Durum böyle olunca yaşlılarımızın gençlerimize bu konuda bazı dikkat çeken sözleri, öğütleri ve nasihatleri de bir kulağımızdan girer ve diğer kulağımızdan çıkar. Nitekim öyle de olmaktadır.
Aslında yaşlılarımızın bize söyledikleri bilfiil yaşanmış bir ömrün geride bıraktığı izlenimin yansıtılmasıdır. Bunu söyleyen kimsenin söyledikleri o kimsenin tecrübesinden elde etiği bir değerlendirmeden ibarettir. Yani yaşlanmış olanımız, ‘ben bu kadar yıl yaşadım, dünyanın iyi ve kötü hallerini gördüm, yıllar öncesine ait bilgilerimi ve deneyimlerini sana aktarmaktayım. İsterim ki, sen de benim düştüğüm yaşanmış bir ömrün peşinde koşmayıp yaşadığın zamanını iyi değerlendiresin.
Kendi kendimize bir düşünelim; bizden önce yaşamış ve âhiret hayatına göçmüş olanlarımız da bizim yaşadığımız uzun veya kısa hayatı yaşayarak ihtiyarlamış bulunmaktadırlar. Diğer bir ifade ile onlar da bizim içinde bulunduğumuz ve genç hayatımızı yaşadığımız hayatı yaşamış kimselerdir. Bu sebeple de önemli olan, onların elde ettikleri ne ise bir bakıp hayatımızı ona göre tanzim edelim diyebilmemizdir.

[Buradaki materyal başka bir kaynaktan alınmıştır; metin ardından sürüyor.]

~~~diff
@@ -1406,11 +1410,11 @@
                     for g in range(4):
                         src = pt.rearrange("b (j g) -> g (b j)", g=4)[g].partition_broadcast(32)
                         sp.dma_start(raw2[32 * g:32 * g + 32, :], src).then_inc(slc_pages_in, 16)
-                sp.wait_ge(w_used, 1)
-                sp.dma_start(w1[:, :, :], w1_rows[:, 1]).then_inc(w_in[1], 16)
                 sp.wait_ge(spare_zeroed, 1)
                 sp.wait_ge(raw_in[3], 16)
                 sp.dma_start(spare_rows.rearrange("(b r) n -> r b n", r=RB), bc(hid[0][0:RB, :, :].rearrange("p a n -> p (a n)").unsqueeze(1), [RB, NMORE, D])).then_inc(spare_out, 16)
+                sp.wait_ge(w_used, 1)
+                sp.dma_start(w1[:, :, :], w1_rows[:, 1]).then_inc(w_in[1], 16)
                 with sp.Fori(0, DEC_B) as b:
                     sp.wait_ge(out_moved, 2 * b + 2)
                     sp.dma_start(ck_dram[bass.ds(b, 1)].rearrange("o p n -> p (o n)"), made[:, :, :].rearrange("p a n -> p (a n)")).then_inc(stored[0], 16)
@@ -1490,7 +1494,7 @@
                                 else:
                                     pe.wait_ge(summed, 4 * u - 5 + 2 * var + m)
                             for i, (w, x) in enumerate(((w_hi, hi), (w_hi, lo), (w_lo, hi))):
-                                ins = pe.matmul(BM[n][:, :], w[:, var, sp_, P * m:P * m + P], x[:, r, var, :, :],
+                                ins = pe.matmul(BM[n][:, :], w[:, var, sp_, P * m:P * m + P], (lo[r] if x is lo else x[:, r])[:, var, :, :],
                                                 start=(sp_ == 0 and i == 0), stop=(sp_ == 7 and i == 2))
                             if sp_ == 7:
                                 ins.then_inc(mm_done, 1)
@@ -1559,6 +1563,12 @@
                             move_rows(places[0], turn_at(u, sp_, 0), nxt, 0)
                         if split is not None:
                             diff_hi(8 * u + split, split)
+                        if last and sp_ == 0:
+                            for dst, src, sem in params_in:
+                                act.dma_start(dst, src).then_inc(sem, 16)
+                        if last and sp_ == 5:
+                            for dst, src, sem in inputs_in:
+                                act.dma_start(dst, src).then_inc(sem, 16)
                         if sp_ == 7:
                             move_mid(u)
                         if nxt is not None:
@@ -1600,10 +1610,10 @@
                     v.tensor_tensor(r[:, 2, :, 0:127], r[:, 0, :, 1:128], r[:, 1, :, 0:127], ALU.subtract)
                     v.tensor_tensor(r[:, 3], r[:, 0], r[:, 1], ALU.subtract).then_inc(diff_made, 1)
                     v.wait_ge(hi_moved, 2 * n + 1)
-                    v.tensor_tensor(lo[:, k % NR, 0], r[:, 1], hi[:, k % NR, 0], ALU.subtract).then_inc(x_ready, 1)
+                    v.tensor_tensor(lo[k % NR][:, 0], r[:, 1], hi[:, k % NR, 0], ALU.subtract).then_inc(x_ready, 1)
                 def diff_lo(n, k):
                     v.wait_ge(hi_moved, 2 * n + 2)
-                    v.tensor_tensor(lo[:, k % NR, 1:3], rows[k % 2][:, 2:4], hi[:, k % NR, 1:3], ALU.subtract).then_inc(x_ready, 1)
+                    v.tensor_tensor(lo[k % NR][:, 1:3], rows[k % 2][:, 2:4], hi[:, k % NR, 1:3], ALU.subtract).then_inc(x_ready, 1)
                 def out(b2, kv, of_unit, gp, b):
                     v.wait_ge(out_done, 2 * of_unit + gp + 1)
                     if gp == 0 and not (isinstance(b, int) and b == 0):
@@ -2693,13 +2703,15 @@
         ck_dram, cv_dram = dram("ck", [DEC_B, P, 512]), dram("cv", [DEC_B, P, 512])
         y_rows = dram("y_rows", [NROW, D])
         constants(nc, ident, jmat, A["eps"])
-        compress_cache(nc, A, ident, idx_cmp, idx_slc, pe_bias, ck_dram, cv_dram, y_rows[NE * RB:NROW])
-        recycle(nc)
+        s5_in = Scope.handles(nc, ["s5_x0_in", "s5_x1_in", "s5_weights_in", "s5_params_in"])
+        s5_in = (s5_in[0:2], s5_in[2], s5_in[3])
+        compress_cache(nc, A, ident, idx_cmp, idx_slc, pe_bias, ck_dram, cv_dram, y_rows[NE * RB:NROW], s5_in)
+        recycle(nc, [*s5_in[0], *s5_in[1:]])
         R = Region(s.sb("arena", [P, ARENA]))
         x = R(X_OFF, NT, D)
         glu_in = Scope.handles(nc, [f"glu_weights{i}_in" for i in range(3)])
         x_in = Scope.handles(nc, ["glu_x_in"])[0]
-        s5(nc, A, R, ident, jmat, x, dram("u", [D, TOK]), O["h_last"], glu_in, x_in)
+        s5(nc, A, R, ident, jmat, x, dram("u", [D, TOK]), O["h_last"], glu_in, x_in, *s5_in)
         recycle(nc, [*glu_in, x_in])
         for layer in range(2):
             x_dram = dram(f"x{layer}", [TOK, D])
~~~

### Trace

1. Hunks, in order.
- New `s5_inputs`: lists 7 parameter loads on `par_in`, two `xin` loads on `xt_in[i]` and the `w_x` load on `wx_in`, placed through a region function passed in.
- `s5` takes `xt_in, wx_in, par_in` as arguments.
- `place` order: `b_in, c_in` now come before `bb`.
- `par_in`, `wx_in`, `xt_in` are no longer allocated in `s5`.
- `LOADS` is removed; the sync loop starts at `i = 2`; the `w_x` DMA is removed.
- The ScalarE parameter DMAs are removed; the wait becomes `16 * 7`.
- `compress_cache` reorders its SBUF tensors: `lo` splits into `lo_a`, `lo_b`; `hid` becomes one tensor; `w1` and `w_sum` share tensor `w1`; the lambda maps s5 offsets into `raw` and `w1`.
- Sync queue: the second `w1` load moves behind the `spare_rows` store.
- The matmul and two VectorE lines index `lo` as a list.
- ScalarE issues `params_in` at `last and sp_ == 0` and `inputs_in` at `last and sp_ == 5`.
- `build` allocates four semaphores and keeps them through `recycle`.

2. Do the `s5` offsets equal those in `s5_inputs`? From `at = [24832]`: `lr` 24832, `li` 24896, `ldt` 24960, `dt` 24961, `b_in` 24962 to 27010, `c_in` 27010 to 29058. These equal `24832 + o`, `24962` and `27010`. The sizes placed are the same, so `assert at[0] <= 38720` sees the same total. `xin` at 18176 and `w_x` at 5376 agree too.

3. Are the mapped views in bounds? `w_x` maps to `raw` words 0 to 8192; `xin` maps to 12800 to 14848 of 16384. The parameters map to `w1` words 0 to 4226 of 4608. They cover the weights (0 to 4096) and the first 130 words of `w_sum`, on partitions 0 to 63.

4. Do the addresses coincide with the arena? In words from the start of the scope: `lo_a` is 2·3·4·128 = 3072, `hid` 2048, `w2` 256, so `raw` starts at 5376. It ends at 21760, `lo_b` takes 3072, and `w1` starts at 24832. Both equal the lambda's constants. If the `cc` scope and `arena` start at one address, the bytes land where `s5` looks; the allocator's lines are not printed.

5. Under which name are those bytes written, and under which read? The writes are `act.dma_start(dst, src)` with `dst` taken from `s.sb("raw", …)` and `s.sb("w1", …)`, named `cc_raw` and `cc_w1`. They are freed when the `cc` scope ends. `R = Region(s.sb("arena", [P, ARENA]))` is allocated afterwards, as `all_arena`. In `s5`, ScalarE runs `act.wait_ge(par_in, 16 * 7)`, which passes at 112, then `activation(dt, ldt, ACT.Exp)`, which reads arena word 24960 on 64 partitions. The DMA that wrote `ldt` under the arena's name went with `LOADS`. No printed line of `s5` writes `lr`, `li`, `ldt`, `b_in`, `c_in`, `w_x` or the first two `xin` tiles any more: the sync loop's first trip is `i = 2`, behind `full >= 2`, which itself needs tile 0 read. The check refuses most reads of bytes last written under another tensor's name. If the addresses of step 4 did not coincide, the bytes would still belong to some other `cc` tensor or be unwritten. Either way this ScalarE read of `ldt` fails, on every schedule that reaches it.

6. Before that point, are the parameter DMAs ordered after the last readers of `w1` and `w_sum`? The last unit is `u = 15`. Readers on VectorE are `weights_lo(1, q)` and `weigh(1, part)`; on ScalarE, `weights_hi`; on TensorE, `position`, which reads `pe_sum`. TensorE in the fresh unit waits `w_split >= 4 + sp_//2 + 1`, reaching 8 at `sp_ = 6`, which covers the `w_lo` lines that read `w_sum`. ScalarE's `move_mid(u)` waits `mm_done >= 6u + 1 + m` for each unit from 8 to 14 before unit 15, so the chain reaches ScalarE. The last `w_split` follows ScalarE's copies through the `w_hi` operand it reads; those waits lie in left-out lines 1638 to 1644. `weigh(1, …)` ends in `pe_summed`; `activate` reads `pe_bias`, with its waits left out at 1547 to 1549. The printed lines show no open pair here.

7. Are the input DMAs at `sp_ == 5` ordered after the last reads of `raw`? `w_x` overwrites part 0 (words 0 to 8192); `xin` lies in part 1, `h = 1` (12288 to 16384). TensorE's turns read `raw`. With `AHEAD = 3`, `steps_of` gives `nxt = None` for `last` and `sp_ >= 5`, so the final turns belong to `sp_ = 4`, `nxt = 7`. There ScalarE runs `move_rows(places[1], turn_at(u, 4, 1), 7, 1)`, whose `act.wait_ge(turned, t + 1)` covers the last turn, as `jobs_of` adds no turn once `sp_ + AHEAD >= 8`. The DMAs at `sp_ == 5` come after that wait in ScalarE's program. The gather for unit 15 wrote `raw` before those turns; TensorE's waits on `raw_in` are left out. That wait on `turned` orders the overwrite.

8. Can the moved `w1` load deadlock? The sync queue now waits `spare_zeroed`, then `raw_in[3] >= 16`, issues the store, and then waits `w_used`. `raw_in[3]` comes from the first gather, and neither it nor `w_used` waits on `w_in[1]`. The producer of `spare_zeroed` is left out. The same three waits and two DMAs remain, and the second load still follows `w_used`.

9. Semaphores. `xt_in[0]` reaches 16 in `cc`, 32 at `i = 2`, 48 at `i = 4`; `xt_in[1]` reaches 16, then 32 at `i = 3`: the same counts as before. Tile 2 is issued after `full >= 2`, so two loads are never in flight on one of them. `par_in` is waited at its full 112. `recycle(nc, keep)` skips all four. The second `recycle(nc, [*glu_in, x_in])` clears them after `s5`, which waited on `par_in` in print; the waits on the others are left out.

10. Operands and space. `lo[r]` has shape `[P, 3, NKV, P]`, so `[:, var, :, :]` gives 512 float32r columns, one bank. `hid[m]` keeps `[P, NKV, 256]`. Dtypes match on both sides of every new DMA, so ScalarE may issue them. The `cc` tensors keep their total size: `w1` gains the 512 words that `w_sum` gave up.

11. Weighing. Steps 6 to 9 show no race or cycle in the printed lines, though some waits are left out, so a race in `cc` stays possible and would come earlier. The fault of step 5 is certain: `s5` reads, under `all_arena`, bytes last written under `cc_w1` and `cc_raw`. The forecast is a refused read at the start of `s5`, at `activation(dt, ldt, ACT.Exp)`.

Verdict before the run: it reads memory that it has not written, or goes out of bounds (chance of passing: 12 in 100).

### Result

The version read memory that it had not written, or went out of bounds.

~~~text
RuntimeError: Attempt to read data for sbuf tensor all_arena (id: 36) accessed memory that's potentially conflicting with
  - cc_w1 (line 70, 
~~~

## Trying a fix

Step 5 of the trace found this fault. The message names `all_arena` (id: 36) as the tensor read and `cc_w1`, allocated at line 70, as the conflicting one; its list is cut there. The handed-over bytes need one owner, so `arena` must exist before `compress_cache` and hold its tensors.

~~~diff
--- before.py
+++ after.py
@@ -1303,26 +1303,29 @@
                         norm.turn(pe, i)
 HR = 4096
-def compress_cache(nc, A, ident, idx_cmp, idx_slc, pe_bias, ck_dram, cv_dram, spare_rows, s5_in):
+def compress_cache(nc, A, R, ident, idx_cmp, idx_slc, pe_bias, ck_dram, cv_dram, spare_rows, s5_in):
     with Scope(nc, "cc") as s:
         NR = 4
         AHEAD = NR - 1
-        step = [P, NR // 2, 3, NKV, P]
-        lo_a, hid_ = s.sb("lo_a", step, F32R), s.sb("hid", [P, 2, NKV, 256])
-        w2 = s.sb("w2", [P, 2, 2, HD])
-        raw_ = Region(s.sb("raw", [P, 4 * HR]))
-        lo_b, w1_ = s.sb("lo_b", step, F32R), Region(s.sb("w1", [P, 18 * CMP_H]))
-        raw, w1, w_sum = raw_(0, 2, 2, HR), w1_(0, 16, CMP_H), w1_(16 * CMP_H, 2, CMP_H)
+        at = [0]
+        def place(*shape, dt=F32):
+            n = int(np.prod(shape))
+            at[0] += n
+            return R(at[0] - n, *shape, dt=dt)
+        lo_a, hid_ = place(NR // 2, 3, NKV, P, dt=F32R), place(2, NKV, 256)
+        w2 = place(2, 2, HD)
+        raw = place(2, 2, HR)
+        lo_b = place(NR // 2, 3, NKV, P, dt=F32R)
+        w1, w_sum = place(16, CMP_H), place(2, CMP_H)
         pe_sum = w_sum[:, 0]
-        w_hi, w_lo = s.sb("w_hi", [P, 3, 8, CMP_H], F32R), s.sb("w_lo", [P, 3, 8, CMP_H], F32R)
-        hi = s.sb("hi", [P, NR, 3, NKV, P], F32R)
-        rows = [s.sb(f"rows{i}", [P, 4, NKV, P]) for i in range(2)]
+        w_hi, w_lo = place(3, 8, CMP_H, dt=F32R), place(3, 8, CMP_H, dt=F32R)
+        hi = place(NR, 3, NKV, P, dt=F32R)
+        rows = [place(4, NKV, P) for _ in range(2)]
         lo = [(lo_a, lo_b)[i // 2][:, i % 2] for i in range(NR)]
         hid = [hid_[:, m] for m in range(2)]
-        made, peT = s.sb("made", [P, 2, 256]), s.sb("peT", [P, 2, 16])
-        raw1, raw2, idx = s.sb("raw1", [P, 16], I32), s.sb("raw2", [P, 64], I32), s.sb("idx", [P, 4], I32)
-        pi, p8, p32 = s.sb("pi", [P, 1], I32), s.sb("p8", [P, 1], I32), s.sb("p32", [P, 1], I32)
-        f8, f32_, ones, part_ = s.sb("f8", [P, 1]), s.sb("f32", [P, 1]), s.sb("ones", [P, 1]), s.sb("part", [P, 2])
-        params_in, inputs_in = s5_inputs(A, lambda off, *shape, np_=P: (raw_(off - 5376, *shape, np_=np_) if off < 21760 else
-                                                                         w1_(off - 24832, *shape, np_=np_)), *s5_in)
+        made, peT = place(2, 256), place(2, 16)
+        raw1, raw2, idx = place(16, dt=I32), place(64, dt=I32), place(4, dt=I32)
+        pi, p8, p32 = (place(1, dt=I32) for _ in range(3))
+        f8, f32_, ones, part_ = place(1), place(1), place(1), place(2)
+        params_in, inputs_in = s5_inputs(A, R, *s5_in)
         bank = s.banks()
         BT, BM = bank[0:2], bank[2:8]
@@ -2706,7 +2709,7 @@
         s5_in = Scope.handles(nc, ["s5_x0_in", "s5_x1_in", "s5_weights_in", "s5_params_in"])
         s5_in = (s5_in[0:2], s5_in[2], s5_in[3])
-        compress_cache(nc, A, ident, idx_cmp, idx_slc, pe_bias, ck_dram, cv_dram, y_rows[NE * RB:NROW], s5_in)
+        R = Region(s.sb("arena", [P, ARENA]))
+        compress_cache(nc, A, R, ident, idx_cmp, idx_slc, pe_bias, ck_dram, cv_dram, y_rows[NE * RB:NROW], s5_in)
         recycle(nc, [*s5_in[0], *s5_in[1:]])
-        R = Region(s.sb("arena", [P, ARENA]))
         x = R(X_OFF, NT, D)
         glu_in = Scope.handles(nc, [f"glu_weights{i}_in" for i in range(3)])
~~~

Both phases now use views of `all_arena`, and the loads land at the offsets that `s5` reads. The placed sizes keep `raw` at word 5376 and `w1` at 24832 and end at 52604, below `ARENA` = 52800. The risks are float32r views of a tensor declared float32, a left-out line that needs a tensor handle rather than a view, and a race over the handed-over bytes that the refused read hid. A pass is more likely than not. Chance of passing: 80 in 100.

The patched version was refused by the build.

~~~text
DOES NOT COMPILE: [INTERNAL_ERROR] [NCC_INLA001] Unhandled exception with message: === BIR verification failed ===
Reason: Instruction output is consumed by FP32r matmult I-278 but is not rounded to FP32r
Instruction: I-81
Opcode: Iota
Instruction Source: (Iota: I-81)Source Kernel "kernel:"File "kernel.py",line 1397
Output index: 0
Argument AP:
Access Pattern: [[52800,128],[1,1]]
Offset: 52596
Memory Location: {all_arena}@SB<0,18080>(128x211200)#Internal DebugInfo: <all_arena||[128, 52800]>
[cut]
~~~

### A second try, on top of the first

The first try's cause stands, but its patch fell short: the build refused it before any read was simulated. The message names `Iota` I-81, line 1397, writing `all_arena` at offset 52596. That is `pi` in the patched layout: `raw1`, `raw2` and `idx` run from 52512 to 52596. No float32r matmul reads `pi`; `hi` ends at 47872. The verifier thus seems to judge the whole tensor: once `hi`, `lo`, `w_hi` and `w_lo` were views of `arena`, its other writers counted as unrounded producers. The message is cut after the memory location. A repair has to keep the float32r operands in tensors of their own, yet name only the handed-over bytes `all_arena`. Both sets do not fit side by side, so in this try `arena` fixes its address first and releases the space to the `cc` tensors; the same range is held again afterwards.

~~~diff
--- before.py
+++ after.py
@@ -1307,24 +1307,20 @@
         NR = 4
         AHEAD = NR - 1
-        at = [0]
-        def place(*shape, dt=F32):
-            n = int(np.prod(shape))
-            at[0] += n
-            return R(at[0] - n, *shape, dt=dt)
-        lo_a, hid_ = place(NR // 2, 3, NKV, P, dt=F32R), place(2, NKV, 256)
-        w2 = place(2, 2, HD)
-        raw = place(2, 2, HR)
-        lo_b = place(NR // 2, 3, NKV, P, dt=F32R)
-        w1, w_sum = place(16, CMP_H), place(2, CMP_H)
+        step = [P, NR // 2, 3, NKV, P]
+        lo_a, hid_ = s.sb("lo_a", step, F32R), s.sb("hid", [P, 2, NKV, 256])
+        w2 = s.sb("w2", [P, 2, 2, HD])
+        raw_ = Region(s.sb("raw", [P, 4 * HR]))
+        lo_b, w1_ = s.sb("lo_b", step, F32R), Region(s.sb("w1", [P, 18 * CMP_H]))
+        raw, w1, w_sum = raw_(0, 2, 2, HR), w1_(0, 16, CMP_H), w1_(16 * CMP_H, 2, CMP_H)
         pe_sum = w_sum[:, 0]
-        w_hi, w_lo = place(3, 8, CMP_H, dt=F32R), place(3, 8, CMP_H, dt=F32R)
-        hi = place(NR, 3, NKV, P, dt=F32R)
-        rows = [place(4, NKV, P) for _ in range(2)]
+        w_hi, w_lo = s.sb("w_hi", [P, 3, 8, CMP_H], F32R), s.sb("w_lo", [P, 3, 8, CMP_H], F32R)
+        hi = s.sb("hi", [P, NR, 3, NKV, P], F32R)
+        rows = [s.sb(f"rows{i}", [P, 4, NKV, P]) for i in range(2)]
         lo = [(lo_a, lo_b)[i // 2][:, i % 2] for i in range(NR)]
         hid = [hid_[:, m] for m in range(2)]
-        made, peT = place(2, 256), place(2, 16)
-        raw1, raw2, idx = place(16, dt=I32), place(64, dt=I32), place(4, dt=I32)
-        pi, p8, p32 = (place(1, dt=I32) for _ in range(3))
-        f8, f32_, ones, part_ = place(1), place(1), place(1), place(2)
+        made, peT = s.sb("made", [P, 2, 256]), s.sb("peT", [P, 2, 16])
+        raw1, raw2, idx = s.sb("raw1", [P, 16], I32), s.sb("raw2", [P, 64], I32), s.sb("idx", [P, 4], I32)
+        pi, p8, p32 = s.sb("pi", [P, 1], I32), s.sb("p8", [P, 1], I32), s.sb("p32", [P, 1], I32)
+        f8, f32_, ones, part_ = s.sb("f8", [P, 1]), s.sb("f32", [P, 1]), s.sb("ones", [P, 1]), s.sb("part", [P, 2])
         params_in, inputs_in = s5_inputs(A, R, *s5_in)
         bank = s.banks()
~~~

Eğer hayatlarında geride bıraktıkları davranışlar kendilerini, ölümlerinden sonra, iyi yönde anabilmemizi gerektiren bir davranış ise onu tercih ederek kalan ömrümüzü hem de daha iyiye yönlendirerek yaşamamızı sağlamalı; kötü ise ondan uzaklaşarak hayatımızı iyiye yönlendirmek suretiyle ve ihtiyarlayınca veya ölünce iyiliklerimizi anarak dua etmelidirler.
Bu bakımdan içinde bulunduğumuz gün, bir yılın daha bitip yeni bir yılın başlangıcıdır. Eğer geçen günlerimizden iyi davranışlarımız oldu ise onları ve benzerlerini sergileyerek, yok kötü ise onu bırakıp iyi olanına yönelmek bizim prensibimiz olmalıdır.
Dikkat edilirse ömür dediğimiz uzun veya kısa hayatımız bizim sonsuz hayatımızın bir başlangıcı, bir kazanım noktasıdır. Eğer hayatımız boyunca yaşadığımız iyi ve kötü hareketlerimiz bizi, aklımızı başımıza toplayarak doğru bir yaşayışa sevk ediyorsa ne güzel, fakat saptığımız veya saplandığımız yaşayışımızdan alıkoyamıyor ve doğru yola iletemiyorsa ne kötü bir davranıştır.
Onun için her yeni yılın başlangıcı ve yılın kendisinin bizim için yeni bir başlangıç olduğunu düşünerek hayatımıza adım atmalı ve iyi olacak davranışlarda bulunarak hayatımızı sürdürmeliyiz.
Ne mutlu böyle düşünüp değerlendirebilenlerimize !
Yeni yılın hepimiz için iyi ve mutluluklar getirmesi dileğiyle!